Ostatnie lata świadczą o dużej dynamice rozwoju polskiego sektora w Niemczech. Znaczący
kapitał zainwestował tu m.in. Orlen, który za 150 mln euro kupił 500 stacji benzynowych i
sponsoruje trzy kluby piłkarskie - berlińską Herthę BSC, hamburski SV oraz Bayer
Leverkusen.
Dwie strony medalu
Interesującym zjawiskiem pozwalającym obejść bariery zatrudnieniowe i uzyskać dostęp do
nowoczesnych technologii jest przejmowanie dużych niemieckich firm przez polskie
przedsiębiorstwa. Taką politykę prowadzi m.in. spółka Ciech, która za 75 milionów euro
przejęła Sodawerke Stassfurt GmbH w Saksonii Anhalt, a także katowicki Kopex, nabywca
monachijskiej firmy Hansen Sicherheitstechnik, zajmującej się produkcją sprzętu na potrzeby
górnictwa. Z powodzeniem radzą sobie w Niemczech również niewielcy, indywidualni
inwestorzy. Polacy dość szybko zorientowali się, że założenie jednoosobowej firmy jest tu
bardziej uproszczone niż w ich ojczyźnie. Z informacji Wydziału Promocji Handlu i
Inwestycji Ambasady RP w Berlinie wynika, że w tym kraju prowadzi działalność
gospodarczą ponad 50 tys. Polaków, z czego ponad 7 tys. w Berlinie.
Rodacy chętnie korzystają też z możliwości sześciomiesięcznej pracy sezonowej, która dzisiaj
możliwa jest m.in. w takich branżach, jak rolnictwo, gastronomia, hotelarstwo i przetwórstwo
owoców i warzyw. - Obserwujemy duże zainteresowanie rynkiem niemieckim w Polsce stwierdza Piotr Hrabia, dyrektor małopolskiego oddziału Polskiej Izby PrzemysłowoHandlowej Budownictwa w Krakowie, który w ostatnich dniach uczestniczył w rozmowach
prowadzonych z Polską Izbę Gospodarczą w Düsseldorfie. - Polskie firmy mają tam bardzo
dobrą opinię, uważane są za bardzo profesjonalne i solidne. Problem w tym, że poruszanie się
w Niemczech wymaga bardzo dobrej znajomości miejscowych przepisów. Wydaje nam się,
że kluczowe znaczenie w perspektywie otwarcia tego rynku będzie miała integracja polskich
organizacji, które - tak jak dusseldorfska PWD, organizator w pierwszych dniach
października dużej konferencji na temat niemieckiego rynku pracy po roku 2011 - dysponują
rozległą wiedzą i doświadczeniami. Stworzenie takiej platformy pod egidą Krajowej Izby
Gospodarczej pozwoli zainteresowanym odpowiednio przygotować się do nowej jakościowo
sytuacji, jaka powstanie z chwilą otwarcia rynku niemieckiego.

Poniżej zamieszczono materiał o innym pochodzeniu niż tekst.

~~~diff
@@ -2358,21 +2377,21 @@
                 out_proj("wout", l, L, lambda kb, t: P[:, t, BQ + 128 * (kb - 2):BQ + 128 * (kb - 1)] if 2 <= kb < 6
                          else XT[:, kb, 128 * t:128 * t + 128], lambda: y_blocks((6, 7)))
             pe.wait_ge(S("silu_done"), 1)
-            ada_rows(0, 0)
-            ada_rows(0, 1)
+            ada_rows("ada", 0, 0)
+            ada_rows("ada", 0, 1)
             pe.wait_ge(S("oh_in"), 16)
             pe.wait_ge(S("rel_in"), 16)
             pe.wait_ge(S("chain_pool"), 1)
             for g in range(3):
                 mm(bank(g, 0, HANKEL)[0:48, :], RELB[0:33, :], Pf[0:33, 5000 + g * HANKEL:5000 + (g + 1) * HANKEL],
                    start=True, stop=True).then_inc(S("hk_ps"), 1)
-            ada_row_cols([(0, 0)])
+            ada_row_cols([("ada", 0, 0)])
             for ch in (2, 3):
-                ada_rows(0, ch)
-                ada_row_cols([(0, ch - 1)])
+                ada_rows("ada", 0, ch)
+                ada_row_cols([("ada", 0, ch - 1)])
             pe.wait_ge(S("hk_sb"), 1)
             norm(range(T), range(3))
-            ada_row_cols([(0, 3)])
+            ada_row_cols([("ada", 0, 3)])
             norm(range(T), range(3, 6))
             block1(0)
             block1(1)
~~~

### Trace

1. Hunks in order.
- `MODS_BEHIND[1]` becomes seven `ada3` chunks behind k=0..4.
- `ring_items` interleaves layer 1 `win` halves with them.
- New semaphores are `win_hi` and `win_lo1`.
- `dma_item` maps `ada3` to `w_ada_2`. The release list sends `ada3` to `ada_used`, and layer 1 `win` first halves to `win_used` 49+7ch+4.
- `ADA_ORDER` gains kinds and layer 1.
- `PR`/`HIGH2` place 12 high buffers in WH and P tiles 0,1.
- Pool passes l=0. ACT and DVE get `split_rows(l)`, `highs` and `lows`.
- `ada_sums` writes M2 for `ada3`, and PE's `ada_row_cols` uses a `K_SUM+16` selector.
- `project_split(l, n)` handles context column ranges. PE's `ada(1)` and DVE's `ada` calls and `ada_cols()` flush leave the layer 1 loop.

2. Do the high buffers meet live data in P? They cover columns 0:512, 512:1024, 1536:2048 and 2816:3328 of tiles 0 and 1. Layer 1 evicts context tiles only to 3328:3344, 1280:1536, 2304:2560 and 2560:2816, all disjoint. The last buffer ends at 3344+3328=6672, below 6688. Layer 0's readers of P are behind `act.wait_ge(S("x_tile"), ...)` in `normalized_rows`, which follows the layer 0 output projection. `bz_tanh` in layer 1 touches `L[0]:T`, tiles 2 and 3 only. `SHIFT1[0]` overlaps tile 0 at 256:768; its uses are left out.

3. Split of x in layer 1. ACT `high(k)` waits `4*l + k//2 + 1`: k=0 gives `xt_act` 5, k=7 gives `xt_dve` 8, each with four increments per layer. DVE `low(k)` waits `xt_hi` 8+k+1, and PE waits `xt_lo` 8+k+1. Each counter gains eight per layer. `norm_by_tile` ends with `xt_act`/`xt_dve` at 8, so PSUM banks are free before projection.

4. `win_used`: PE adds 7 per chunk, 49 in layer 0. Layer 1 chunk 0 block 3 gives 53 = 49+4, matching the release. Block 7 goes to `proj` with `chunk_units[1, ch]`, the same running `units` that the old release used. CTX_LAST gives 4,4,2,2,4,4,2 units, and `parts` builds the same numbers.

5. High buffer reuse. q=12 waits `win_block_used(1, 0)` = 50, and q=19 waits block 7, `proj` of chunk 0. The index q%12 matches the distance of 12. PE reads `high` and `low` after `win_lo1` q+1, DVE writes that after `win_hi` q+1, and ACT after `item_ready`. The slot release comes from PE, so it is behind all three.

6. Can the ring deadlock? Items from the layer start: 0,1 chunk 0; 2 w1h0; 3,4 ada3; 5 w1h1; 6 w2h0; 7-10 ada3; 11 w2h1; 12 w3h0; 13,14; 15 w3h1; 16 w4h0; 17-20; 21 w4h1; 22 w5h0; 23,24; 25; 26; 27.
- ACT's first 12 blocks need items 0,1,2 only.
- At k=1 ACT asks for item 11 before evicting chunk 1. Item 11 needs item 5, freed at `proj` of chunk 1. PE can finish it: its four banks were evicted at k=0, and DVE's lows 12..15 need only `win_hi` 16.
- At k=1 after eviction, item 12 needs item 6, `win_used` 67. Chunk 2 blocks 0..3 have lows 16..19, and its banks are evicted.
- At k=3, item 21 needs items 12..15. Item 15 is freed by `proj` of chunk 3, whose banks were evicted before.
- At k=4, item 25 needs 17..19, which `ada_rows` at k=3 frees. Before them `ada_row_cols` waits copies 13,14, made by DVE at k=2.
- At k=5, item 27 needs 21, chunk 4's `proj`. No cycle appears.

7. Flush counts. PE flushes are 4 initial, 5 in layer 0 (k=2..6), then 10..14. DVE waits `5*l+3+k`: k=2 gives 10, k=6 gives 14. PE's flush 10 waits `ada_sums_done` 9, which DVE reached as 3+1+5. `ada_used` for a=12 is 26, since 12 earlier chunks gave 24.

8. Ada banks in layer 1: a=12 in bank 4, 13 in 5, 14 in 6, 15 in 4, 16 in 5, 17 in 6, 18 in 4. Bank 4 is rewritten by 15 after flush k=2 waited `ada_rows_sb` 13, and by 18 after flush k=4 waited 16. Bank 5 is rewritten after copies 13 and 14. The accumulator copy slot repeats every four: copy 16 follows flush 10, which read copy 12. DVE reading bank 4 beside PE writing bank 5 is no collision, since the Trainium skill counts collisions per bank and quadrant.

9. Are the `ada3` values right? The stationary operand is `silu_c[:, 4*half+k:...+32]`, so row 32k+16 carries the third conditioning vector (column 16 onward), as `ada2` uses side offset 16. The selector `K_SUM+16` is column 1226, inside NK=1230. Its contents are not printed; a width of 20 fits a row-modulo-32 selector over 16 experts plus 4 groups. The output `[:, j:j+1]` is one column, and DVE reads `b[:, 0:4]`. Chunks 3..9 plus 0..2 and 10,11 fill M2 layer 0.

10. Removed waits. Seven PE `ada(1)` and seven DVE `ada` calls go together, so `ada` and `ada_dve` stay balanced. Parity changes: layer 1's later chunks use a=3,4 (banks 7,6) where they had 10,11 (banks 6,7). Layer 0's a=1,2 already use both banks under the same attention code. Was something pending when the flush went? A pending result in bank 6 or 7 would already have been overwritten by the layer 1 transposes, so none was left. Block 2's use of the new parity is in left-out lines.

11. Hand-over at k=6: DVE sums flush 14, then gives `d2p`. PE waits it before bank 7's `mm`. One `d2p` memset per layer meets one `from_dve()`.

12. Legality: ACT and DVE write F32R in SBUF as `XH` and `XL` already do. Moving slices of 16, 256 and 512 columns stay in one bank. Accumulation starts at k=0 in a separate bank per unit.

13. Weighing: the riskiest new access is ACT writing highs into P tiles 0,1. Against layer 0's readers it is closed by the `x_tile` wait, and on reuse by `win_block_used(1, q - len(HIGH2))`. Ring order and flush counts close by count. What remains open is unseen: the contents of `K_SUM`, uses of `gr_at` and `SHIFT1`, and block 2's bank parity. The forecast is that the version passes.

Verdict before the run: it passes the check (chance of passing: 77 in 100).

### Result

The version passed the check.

- Mamy świadomość, że może być to moment niełatwy dla gospodarki w Polsce - mówi Jerzy
Kaliski, prezes Krakbau. - Ten medal ma dwie strony: otwarcie rynku niemieckiego może
spowodować m.in. dalszy ubytek na krajowym rynku fachowców w różnych branżach i
wywołać negatywne reperkusje w całej gospodarce.